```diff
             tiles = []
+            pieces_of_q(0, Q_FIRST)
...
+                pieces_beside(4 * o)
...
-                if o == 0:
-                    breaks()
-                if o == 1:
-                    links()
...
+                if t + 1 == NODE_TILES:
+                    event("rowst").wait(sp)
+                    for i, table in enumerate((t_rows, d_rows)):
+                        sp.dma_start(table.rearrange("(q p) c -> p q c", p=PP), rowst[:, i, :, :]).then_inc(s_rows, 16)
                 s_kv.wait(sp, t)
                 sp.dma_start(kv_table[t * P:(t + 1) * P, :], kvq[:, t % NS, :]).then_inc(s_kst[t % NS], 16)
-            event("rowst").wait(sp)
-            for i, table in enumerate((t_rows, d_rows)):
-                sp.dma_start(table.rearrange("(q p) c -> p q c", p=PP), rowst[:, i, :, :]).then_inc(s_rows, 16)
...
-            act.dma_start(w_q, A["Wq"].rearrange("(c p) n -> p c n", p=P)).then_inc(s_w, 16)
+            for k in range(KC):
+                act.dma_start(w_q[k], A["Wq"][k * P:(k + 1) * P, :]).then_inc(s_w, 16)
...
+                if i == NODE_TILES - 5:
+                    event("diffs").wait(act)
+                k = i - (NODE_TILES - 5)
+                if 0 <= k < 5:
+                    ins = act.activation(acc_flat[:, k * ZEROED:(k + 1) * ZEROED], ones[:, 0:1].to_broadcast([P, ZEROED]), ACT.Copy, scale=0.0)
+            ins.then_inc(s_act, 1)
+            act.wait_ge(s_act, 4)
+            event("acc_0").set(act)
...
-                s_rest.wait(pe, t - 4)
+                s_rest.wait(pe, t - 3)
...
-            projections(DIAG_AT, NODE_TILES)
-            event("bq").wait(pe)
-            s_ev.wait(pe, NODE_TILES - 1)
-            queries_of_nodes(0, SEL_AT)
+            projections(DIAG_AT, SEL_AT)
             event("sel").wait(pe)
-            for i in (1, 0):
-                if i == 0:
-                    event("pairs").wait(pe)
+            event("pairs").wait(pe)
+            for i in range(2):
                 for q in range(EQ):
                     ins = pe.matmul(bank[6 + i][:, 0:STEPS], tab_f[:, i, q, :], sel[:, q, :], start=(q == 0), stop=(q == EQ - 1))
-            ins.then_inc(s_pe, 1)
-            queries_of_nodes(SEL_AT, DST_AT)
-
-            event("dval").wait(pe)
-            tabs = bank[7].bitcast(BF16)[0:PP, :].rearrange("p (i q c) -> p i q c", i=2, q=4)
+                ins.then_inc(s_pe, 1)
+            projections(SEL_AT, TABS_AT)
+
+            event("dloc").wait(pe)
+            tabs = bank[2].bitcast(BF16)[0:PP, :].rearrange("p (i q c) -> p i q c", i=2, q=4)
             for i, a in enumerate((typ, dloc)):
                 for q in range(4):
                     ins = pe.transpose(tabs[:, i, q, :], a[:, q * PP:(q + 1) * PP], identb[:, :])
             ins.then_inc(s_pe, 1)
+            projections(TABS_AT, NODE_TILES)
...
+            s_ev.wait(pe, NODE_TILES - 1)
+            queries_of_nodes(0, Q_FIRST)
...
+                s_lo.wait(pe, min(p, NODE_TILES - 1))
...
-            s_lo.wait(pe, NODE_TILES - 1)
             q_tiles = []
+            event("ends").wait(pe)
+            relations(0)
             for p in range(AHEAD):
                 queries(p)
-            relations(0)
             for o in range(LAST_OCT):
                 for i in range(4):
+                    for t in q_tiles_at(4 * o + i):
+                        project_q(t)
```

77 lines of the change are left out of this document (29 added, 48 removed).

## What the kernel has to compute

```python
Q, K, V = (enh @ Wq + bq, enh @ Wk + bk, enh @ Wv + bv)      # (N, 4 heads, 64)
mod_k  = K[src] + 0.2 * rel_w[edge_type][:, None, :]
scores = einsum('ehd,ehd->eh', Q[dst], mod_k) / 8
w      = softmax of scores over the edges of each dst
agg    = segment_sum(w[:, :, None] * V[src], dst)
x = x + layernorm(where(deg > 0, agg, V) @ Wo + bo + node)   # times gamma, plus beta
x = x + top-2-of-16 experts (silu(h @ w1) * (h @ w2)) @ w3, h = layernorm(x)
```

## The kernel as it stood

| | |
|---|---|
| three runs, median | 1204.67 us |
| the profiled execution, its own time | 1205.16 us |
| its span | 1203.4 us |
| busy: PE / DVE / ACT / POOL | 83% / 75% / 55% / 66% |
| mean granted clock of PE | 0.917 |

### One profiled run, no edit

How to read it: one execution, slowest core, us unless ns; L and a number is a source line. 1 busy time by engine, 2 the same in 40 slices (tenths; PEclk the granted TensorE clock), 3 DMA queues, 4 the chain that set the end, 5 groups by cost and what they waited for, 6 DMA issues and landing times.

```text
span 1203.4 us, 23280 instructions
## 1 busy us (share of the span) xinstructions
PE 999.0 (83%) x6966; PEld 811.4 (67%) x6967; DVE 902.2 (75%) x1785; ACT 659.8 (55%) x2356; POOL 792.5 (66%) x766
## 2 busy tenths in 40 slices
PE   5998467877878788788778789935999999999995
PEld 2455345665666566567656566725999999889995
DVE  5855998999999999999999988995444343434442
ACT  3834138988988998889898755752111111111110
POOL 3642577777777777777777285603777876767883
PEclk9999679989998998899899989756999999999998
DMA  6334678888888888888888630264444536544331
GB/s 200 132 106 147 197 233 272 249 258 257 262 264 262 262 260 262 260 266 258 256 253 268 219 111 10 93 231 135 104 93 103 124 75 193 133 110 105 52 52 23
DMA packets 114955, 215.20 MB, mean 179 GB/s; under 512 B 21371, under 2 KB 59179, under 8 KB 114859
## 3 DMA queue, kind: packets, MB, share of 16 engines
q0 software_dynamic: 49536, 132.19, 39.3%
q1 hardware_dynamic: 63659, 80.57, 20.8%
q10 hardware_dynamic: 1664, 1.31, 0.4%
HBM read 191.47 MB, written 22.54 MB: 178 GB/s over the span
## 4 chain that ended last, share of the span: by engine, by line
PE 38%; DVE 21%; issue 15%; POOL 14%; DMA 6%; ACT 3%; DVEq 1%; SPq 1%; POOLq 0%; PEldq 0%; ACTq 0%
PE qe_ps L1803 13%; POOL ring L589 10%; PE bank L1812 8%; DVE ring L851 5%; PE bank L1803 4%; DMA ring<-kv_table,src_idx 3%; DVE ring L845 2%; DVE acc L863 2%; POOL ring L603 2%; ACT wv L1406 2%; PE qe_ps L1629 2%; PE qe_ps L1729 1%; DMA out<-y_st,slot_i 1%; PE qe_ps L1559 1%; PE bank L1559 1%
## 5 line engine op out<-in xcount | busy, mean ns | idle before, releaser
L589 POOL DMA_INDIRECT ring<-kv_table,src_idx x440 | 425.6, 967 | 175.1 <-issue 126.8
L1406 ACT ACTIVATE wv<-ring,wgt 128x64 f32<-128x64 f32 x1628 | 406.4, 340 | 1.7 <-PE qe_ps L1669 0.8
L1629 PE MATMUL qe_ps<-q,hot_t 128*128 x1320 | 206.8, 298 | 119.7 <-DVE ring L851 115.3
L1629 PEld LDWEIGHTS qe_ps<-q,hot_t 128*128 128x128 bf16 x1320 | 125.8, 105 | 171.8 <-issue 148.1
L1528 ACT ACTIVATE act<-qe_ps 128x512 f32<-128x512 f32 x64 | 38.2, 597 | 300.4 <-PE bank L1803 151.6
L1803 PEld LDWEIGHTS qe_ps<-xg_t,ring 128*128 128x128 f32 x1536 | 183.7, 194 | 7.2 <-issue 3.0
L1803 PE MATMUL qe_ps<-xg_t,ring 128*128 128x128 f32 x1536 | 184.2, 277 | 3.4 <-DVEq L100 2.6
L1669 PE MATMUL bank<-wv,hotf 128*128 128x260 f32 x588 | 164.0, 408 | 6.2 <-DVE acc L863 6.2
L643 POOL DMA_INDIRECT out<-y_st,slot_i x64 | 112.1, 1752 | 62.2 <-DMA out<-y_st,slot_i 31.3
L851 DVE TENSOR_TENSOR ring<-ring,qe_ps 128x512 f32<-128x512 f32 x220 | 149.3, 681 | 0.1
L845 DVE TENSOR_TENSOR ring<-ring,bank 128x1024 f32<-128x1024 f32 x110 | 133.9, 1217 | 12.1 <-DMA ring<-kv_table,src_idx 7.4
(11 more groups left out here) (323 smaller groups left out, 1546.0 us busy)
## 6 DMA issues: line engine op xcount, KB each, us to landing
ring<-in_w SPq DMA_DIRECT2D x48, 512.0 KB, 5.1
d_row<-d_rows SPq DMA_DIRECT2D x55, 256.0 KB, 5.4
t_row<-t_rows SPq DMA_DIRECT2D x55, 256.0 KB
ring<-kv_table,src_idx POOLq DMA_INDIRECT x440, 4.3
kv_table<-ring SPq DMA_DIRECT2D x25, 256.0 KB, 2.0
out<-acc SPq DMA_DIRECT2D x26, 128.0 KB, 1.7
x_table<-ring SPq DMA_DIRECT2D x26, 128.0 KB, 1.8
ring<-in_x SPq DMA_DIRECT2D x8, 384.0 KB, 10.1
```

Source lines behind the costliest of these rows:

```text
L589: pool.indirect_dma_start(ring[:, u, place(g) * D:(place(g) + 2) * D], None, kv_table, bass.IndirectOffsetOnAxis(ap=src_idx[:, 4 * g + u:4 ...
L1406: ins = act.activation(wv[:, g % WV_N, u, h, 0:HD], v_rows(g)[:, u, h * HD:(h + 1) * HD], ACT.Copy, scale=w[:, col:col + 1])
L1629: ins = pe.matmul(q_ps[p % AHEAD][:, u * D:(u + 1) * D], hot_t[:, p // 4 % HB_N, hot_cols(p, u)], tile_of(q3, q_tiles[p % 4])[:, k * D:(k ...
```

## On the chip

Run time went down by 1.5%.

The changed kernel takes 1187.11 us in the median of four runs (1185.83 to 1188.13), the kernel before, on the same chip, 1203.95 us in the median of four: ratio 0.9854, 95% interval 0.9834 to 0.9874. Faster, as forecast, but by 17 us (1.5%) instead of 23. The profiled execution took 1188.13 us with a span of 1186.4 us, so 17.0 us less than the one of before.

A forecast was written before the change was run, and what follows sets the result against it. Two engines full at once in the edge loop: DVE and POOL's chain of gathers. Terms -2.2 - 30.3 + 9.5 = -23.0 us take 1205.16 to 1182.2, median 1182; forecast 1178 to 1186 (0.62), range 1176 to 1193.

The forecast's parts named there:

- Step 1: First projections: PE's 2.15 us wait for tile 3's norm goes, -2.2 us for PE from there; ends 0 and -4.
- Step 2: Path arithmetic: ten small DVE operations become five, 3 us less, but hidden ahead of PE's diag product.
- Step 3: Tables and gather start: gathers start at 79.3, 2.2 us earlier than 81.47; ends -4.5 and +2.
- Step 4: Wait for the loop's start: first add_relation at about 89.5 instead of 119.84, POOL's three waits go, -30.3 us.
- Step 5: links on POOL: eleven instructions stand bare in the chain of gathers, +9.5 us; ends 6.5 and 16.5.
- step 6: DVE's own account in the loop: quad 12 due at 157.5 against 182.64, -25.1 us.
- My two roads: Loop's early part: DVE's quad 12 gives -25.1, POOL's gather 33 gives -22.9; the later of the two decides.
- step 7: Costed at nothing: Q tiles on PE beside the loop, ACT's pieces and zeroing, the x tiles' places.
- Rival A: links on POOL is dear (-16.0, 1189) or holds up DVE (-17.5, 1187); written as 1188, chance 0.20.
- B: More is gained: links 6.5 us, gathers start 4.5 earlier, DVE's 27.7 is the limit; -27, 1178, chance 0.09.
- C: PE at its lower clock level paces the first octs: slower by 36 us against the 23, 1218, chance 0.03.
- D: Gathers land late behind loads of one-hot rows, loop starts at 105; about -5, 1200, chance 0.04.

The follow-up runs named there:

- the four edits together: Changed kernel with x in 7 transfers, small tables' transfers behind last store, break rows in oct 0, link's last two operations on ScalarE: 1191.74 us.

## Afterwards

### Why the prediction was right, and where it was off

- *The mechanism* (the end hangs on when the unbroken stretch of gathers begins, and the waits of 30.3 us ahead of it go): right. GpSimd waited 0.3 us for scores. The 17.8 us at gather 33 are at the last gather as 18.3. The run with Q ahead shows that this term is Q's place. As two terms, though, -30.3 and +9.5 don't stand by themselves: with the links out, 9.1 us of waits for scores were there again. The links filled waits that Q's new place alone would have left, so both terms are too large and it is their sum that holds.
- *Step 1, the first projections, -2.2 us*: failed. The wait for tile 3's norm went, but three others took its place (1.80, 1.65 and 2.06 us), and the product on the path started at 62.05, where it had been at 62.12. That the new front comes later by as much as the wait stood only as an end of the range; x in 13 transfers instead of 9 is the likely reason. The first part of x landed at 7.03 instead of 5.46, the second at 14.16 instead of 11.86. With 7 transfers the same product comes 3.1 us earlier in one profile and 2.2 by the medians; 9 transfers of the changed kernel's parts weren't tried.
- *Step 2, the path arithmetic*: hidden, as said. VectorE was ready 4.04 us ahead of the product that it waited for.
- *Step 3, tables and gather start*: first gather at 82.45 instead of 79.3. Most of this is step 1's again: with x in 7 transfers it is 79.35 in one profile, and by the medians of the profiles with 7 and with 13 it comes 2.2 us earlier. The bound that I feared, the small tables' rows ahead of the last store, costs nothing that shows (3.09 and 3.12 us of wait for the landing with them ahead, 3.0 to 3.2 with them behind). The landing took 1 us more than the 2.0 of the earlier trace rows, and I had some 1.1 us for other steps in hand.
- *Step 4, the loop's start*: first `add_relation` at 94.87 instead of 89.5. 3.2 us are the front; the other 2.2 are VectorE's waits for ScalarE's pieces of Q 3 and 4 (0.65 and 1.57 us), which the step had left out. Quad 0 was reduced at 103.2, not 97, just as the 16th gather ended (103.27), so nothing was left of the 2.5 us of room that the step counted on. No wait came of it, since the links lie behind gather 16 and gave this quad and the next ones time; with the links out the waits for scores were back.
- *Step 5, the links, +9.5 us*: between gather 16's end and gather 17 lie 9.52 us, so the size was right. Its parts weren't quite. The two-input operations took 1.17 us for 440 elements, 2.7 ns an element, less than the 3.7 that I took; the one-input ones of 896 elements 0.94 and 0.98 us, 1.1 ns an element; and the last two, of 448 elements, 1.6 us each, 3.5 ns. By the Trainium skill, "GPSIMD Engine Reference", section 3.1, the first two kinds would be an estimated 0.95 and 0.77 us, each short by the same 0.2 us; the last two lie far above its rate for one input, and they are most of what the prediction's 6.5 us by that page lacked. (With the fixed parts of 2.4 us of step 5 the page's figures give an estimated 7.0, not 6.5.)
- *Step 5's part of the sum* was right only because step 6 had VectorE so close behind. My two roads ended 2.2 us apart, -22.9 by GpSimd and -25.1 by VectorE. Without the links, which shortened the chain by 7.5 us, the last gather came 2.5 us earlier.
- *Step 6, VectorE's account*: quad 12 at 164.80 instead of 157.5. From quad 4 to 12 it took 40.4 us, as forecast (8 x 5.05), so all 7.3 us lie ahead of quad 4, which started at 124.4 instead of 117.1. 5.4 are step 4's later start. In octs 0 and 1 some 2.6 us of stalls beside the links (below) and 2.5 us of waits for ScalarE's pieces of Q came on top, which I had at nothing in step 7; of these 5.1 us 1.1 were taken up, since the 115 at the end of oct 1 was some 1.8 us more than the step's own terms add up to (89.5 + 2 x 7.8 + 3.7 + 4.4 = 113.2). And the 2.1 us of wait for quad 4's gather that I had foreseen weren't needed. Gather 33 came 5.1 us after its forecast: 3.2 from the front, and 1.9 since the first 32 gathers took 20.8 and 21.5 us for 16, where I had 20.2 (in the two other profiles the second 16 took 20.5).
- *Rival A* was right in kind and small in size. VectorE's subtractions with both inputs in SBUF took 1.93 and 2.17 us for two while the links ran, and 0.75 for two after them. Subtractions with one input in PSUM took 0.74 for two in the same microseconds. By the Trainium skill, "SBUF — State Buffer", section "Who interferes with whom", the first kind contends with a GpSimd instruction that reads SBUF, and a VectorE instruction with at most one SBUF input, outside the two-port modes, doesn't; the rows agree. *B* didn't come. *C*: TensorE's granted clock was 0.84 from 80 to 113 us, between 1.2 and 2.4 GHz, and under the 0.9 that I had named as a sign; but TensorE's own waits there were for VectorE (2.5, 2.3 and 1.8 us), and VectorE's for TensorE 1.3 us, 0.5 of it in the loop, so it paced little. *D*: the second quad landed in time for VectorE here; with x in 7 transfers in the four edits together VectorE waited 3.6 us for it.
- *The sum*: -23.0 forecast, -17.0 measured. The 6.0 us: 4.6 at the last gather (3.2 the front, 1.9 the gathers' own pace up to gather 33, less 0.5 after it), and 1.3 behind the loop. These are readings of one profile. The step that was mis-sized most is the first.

Exercise objective:
The expected output is every line of the records in which the string "POOLq" appears.

The answer:
PE 38%; DVE 21%; issue 15%; POOL 14%; DMA 6%; ACT 3%; DVEq 1%; SPq 1%; POOLq 0%; PEldq 0%; ACTq 0%
ring<-kv_table,src_idx POOLq DMA_INDIRECT x440, 4.3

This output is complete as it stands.